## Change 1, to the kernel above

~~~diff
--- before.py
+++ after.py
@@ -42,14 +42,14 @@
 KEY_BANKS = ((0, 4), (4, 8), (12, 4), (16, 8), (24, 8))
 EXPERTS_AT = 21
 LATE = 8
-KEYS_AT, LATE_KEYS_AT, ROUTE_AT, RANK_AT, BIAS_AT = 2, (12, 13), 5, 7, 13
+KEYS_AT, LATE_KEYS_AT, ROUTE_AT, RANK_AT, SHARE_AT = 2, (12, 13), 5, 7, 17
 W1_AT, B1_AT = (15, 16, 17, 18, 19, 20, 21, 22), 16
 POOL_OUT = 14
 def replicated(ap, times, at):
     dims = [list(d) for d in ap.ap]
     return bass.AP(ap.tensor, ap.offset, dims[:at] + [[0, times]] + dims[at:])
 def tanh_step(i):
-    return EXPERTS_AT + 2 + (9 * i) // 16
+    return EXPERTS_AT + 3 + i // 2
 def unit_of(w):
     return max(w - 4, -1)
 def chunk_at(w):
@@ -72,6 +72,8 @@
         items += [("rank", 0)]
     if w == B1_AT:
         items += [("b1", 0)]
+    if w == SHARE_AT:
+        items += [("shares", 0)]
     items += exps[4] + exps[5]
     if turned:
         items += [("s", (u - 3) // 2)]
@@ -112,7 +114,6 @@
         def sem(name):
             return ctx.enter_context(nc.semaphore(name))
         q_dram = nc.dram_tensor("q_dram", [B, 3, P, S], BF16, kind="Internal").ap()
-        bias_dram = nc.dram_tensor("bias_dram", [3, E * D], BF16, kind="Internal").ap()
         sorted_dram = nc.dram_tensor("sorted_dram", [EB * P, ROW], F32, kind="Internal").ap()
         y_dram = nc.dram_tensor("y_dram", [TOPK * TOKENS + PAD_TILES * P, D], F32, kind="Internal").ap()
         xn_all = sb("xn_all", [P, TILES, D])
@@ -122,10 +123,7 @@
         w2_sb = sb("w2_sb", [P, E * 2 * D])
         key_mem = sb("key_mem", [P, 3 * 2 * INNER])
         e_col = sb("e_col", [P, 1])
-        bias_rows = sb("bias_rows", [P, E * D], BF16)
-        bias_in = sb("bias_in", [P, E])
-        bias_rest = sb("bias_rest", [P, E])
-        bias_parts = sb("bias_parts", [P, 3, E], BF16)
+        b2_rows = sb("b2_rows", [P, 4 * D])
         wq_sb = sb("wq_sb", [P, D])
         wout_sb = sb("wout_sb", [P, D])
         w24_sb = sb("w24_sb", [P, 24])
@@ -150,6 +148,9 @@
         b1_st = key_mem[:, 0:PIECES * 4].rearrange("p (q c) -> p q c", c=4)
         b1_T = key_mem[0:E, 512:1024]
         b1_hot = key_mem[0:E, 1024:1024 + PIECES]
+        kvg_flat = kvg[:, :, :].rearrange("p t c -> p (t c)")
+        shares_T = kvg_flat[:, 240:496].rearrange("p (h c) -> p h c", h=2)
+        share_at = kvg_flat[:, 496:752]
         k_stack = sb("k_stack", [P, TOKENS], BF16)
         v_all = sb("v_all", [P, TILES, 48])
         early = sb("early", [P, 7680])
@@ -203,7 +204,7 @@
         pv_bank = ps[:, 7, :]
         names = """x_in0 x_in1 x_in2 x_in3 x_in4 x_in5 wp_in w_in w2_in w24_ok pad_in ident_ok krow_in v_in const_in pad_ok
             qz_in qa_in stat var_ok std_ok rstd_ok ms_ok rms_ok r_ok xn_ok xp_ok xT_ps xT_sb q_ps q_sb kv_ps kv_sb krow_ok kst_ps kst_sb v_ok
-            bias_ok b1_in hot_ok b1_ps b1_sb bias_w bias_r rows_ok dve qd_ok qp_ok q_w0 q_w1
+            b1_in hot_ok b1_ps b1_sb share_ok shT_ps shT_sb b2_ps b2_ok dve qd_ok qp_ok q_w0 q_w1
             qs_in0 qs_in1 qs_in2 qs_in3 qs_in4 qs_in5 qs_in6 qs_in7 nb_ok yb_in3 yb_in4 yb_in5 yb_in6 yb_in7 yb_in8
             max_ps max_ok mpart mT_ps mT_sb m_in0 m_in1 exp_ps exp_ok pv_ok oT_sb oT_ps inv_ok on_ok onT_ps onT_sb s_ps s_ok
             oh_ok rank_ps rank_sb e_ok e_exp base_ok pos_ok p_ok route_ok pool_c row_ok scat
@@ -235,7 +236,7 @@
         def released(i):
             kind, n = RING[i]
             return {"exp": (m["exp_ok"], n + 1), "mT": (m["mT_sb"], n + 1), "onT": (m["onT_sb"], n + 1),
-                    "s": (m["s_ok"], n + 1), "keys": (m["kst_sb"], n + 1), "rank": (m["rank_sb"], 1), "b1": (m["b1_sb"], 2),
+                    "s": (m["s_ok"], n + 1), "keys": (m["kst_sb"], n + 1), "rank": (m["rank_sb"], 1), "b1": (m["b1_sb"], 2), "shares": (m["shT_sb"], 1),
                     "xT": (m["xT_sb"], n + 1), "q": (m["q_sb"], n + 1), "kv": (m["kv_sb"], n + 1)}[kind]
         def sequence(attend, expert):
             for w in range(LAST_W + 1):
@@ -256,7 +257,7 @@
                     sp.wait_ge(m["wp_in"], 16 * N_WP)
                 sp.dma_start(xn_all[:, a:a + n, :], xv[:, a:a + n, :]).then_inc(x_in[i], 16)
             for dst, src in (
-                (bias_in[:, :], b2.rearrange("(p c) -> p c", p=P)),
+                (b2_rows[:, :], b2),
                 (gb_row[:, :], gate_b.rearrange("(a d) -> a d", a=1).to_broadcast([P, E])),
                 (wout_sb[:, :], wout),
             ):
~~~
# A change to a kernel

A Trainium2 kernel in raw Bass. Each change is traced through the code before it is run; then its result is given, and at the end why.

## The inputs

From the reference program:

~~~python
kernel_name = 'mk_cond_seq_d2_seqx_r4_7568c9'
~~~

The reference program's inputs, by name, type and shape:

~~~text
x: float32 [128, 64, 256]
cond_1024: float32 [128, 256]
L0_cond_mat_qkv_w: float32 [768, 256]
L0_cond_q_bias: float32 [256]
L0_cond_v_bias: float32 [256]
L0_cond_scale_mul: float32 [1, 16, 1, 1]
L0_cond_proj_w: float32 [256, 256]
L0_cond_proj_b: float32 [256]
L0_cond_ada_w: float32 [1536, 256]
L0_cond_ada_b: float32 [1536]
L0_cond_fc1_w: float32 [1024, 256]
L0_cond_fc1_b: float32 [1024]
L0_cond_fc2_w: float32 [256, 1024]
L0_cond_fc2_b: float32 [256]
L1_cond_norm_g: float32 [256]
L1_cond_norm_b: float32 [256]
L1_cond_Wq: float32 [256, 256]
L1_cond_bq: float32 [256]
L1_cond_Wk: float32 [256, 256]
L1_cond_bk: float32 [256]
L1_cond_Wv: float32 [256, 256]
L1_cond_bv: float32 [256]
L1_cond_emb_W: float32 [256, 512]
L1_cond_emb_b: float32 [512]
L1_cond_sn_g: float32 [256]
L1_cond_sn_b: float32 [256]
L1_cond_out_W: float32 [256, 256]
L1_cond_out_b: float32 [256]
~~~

════

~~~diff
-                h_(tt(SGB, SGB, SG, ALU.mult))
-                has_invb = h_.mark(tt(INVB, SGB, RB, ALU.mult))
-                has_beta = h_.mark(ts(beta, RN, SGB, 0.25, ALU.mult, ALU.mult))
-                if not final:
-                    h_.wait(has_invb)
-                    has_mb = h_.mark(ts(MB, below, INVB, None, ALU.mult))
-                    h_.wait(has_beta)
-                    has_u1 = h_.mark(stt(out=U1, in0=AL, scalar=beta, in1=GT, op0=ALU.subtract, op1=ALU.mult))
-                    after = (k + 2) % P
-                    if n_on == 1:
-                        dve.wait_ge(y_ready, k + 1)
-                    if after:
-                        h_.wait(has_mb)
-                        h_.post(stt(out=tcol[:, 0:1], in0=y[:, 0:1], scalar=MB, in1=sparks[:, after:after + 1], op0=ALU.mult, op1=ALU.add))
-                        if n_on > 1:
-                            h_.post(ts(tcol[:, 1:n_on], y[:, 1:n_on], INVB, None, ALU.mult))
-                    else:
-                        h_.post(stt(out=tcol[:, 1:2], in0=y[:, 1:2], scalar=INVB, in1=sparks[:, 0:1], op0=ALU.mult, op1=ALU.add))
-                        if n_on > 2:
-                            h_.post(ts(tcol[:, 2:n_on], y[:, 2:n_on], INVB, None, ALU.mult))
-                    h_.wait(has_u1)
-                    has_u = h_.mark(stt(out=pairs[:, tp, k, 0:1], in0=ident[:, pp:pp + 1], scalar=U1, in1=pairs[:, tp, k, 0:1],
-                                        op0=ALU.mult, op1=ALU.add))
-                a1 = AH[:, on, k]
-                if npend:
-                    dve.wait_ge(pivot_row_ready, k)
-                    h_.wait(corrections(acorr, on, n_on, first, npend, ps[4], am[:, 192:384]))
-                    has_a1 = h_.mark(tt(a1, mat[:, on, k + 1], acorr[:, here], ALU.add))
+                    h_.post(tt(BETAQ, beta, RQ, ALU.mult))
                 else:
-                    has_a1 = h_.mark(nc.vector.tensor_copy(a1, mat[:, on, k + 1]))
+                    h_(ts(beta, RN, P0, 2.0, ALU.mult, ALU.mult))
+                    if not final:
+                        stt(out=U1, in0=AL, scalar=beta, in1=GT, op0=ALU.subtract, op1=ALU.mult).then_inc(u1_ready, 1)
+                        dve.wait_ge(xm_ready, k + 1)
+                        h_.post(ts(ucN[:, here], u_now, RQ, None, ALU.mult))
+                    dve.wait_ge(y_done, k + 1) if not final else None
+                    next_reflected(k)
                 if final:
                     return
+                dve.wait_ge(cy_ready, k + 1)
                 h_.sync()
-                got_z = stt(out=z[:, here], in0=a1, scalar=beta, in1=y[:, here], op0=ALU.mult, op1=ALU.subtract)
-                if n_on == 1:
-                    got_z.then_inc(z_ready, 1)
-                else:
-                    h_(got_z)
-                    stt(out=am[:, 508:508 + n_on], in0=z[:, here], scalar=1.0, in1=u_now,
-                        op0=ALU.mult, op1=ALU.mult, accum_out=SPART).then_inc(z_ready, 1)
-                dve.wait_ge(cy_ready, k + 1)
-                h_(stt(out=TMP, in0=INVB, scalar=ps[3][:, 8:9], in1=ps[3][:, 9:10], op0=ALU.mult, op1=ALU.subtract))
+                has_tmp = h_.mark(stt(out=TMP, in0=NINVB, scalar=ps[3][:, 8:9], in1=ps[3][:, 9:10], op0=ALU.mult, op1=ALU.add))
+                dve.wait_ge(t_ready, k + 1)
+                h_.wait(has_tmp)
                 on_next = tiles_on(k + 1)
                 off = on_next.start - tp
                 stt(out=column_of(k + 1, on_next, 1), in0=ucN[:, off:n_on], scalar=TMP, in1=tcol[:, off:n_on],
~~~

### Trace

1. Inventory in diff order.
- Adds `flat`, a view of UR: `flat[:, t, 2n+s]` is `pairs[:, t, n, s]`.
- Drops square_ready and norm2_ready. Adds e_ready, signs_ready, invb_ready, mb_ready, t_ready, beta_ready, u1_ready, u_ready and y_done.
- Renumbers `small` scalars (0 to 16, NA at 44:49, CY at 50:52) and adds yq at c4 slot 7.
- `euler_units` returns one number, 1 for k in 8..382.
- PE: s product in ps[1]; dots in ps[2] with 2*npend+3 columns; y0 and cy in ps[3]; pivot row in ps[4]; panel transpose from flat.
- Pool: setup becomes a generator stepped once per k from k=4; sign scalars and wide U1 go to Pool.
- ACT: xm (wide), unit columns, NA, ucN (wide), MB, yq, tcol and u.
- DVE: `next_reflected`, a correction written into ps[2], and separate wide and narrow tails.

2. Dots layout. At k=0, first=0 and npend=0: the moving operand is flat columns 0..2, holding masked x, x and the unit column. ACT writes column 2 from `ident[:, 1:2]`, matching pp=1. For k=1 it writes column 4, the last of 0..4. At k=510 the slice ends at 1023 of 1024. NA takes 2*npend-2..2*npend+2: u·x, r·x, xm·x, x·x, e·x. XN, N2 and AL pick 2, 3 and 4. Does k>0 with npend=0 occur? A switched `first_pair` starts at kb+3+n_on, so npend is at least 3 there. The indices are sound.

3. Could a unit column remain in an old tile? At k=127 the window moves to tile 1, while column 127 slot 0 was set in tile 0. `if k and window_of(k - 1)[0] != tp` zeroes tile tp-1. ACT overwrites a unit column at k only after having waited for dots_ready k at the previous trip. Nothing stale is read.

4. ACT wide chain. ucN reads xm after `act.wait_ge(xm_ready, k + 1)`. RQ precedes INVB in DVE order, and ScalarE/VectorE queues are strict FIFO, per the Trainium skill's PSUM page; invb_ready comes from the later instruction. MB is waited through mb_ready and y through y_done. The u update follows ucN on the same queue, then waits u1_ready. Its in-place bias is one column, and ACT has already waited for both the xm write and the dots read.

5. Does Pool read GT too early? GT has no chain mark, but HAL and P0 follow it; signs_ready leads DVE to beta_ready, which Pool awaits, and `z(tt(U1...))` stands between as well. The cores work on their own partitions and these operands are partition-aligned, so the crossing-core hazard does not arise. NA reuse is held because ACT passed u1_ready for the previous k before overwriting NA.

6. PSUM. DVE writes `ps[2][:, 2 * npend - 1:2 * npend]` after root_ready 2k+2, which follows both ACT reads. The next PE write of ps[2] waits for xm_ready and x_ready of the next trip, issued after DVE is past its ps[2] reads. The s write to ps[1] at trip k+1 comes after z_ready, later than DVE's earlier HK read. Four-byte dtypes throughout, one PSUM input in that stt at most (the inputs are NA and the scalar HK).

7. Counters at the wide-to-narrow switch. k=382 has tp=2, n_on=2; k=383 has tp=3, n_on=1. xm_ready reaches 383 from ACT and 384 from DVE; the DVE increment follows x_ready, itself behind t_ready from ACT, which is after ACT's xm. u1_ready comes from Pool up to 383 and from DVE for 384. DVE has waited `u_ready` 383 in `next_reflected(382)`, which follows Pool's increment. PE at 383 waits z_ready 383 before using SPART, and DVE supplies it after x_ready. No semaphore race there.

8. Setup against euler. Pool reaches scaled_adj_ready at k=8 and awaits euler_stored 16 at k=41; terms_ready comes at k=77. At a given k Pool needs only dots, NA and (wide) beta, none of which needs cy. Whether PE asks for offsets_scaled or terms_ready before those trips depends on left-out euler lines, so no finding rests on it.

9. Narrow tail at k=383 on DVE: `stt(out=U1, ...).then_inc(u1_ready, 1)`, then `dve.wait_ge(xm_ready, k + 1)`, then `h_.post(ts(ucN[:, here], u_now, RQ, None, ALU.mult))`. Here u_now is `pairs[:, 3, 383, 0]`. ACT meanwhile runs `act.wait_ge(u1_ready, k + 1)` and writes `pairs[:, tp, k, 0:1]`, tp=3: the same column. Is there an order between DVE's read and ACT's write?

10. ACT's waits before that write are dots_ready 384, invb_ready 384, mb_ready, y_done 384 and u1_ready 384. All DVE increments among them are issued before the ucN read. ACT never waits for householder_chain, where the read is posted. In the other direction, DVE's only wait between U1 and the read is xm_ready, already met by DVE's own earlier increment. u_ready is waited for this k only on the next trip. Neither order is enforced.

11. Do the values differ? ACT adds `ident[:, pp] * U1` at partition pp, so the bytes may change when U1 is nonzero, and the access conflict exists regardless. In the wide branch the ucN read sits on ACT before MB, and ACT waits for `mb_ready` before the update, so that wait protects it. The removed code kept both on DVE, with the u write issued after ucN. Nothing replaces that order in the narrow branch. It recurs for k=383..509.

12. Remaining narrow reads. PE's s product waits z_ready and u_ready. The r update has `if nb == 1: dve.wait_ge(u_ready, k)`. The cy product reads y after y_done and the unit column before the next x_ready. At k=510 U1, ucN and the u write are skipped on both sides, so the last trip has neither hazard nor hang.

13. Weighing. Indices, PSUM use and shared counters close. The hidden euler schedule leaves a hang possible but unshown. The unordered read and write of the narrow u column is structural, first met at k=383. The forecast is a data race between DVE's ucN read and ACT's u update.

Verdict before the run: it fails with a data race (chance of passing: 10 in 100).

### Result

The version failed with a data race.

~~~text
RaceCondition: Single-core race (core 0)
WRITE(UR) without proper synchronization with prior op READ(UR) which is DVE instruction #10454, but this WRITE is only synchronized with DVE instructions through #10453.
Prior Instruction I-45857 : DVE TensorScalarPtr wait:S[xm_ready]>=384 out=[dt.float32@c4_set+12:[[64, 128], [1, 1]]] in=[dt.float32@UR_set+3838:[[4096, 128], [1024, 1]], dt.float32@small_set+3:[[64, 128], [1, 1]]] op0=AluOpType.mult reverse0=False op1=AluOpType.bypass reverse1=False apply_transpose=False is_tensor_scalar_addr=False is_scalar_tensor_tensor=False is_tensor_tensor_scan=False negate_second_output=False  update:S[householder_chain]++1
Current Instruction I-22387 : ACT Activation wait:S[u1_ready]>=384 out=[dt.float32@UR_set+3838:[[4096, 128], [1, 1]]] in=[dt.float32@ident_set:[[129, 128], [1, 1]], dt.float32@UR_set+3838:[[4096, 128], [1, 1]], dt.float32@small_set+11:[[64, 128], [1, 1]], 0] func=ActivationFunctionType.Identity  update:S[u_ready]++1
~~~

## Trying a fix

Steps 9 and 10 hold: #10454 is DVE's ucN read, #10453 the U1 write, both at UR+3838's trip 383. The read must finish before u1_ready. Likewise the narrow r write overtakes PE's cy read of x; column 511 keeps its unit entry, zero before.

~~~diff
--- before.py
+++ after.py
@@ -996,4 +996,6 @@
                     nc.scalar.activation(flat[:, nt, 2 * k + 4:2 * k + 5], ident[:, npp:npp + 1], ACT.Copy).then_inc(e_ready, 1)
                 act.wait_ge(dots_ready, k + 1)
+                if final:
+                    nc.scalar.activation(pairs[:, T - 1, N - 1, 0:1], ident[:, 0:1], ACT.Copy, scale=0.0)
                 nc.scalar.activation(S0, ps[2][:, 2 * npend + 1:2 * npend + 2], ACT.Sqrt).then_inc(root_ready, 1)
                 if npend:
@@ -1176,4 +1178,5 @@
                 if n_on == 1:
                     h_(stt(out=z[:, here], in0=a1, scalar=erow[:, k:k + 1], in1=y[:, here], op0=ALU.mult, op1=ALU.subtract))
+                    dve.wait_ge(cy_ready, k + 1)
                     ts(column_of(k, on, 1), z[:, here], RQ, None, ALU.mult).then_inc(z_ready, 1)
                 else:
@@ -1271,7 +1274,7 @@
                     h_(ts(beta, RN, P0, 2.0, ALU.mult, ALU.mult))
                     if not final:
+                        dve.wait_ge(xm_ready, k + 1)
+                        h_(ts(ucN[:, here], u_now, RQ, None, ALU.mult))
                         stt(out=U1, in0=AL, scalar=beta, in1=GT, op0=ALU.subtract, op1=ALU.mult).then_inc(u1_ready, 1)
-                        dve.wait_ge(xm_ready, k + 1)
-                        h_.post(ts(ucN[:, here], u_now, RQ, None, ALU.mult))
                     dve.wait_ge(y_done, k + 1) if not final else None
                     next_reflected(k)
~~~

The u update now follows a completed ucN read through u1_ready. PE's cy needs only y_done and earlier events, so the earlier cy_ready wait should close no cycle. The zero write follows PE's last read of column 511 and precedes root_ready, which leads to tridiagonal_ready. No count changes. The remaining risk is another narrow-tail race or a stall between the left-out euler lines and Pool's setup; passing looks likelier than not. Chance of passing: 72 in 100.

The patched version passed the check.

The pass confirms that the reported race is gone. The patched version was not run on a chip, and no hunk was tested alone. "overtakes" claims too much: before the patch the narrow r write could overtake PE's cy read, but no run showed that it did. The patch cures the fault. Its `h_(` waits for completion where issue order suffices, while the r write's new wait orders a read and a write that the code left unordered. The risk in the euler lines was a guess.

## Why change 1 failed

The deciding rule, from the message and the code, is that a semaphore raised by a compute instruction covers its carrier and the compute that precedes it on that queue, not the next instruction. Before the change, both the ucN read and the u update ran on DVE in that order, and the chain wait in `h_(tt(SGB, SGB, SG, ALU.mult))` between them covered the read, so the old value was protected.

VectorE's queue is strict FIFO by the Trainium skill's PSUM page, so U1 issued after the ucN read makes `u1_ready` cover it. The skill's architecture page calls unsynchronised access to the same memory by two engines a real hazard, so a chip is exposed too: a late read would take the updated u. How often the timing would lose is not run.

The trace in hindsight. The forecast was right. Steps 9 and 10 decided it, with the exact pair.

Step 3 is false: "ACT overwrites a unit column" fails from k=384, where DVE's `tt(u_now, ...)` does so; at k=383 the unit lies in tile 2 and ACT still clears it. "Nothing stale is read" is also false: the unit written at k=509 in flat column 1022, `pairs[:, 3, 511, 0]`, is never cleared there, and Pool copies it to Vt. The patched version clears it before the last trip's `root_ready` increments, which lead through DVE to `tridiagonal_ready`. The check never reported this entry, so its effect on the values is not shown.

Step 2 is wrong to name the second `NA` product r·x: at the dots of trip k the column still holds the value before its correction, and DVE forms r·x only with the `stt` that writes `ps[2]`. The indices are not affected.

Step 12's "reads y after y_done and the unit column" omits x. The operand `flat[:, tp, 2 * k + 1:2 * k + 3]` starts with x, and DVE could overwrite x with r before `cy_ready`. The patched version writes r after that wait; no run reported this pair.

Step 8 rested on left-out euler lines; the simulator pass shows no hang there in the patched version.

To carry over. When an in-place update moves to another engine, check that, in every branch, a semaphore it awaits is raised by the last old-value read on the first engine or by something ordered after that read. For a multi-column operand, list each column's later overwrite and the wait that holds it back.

════

**TASK PROMPT:** All lines with the word "scalars" are needed; pull them from the entries and copy each.

**SOLUTION TO THIS EXERCISE:**
- Renumbers `small` scalars (0 to 16, NA at 44:49, CY at 50:52) and adds yq at c4 slot 7.
- Pool: setup becomes a generator stepped once per k from k=4; sign scalars and wide U1 go to Pool.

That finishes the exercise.